Segment Start: Records for the task

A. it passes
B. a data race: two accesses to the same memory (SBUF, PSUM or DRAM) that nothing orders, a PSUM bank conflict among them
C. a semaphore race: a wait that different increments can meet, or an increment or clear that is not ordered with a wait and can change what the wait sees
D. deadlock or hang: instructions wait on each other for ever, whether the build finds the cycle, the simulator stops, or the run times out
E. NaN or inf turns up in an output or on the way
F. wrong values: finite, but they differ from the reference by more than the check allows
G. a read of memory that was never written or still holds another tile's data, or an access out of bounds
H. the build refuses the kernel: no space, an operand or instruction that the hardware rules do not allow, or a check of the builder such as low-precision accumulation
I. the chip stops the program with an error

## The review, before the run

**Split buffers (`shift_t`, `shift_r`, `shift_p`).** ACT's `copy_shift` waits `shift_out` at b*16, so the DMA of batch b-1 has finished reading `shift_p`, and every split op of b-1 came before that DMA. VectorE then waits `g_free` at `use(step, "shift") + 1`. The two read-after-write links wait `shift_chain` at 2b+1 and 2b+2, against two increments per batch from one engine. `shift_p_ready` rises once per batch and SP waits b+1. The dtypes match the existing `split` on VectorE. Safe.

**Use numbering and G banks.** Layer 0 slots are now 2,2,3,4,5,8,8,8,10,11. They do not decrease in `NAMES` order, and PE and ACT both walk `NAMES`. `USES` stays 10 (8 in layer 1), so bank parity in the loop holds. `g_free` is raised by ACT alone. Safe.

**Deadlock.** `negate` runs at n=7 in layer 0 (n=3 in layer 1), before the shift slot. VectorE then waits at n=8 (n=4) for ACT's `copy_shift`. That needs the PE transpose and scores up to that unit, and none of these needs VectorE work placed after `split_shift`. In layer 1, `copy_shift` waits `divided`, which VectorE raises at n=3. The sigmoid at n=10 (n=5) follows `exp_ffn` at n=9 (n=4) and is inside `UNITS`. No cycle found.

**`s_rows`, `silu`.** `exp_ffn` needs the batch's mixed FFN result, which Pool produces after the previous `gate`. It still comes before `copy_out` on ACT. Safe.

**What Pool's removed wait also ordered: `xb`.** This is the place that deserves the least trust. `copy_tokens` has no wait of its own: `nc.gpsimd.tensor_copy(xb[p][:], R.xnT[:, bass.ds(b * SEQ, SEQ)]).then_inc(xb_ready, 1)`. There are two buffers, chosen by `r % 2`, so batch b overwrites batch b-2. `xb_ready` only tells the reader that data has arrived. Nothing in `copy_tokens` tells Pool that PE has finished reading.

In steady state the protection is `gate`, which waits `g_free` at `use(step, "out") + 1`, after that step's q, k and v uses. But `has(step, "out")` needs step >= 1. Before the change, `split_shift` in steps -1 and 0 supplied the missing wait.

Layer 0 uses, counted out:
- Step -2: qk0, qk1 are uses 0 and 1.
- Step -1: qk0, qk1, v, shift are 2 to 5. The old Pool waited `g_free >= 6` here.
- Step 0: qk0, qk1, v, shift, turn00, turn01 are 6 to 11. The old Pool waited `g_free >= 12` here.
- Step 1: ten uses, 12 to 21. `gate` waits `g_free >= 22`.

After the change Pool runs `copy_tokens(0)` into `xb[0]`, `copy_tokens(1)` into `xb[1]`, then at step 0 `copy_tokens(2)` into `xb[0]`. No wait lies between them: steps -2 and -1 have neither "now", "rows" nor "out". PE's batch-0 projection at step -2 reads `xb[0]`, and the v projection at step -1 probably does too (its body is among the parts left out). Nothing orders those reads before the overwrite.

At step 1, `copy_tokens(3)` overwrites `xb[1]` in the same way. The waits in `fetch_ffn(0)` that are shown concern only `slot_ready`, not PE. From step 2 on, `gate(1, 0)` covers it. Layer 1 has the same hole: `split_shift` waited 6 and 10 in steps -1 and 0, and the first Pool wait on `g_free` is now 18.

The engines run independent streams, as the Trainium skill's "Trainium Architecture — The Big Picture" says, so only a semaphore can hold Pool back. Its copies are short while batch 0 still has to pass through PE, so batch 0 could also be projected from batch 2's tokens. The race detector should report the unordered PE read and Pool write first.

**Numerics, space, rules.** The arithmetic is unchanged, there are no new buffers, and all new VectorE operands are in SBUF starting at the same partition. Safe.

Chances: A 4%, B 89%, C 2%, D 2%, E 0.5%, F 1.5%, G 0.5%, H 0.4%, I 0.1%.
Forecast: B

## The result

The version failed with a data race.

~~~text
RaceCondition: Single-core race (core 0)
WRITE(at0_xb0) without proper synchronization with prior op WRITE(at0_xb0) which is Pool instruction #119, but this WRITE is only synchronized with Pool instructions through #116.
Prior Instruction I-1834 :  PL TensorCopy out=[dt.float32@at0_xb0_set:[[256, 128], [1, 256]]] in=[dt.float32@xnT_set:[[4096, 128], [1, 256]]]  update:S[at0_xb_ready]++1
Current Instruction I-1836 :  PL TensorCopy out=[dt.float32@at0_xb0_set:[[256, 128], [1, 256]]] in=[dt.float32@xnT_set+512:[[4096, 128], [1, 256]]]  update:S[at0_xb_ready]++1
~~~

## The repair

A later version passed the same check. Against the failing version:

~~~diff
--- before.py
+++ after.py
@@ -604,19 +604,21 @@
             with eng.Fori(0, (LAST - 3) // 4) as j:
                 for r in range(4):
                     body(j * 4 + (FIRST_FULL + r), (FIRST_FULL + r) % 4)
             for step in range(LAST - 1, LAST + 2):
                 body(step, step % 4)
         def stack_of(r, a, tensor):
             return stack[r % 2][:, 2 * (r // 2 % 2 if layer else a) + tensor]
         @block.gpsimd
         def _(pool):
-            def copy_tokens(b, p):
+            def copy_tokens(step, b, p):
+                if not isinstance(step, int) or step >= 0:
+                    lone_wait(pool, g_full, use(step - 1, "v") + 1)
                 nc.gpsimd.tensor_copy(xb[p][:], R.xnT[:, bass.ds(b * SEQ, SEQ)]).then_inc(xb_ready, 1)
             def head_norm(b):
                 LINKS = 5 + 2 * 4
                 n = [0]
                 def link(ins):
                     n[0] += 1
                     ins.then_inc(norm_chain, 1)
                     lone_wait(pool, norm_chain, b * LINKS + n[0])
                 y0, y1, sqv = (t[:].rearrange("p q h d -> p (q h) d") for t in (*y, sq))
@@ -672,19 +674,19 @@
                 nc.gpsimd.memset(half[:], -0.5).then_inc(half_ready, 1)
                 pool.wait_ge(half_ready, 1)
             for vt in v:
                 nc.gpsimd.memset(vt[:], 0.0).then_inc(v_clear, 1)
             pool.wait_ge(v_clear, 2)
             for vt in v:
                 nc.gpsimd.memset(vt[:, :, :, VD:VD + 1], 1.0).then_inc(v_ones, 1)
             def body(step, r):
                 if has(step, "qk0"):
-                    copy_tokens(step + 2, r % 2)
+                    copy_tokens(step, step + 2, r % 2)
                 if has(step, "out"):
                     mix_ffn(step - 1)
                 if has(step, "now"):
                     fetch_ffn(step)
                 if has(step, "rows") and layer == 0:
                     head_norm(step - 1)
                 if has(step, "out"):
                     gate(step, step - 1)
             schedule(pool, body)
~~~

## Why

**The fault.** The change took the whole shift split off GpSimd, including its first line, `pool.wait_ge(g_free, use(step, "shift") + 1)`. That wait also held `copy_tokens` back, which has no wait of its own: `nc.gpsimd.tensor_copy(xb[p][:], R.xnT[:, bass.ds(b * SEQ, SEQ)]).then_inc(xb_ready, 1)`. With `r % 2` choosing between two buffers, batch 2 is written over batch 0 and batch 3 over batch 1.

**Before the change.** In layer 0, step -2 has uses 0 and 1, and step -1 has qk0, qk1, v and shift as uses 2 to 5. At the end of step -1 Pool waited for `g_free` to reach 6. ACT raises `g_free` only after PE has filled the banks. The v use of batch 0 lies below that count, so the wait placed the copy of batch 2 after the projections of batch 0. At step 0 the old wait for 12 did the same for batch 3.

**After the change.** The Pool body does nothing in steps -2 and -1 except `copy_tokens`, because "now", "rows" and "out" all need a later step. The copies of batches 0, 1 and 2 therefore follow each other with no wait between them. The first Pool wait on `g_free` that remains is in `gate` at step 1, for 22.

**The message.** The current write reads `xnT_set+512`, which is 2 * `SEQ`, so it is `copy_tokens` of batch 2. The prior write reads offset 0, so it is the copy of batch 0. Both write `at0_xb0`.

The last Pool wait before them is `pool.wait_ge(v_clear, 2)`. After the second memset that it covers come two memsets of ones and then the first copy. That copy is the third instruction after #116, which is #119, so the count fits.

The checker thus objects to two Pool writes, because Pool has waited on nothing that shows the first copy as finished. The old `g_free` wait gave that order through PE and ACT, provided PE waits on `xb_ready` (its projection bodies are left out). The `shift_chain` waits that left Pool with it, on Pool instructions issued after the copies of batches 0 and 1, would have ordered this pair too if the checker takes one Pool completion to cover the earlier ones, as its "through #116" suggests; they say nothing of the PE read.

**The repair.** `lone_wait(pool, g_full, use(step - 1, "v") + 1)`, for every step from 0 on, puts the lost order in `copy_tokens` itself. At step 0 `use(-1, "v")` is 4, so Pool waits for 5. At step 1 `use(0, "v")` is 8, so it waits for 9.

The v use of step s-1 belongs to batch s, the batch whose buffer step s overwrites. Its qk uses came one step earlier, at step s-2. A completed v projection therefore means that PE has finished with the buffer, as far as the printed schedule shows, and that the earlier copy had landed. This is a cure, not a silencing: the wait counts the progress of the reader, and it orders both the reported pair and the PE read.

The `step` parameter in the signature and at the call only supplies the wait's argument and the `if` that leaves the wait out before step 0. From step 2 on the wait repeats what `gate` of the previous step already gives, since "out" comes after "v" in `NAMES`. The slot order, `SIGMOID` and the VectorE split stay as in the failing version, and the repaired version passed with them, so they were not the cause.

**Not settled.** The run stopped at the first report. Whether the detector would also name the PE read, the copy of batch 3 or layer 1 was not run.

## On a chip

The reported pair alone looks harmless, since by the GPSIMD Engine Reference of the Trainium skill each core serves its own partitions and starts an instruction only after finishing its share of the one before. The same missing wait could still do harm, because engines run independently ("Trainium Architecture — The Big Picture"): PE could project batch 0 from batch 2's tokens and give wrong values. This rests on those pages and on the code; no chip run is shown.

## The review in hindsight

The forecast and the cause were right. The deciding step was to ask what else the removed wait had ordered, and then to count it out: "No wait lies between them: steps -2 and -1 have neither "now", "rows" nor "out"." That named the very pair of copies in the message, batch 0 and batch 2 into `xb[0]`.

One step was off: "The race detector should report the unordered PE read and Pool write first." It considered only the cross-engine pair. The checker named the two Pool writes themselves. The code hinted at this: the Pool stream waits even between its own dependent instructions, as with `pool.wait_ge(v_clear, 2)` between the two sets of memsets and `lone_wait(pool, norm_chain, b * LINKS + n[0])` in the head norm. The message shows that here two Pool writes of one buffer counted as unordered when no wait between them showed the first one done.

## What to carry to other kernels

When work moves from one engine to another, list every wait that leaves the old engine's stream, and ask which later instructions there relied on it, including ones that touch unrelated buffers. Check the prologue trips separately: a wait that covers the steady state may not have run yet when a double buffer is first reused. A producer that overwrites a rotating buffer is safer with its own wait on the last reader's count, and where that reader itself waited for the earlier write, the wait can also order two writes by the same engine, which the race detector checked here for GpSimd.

Segment End: Records for the task

Your instructions | Report the tally of lines in the material holding "placed", and add nothing to it.

Solution for this exercise | 2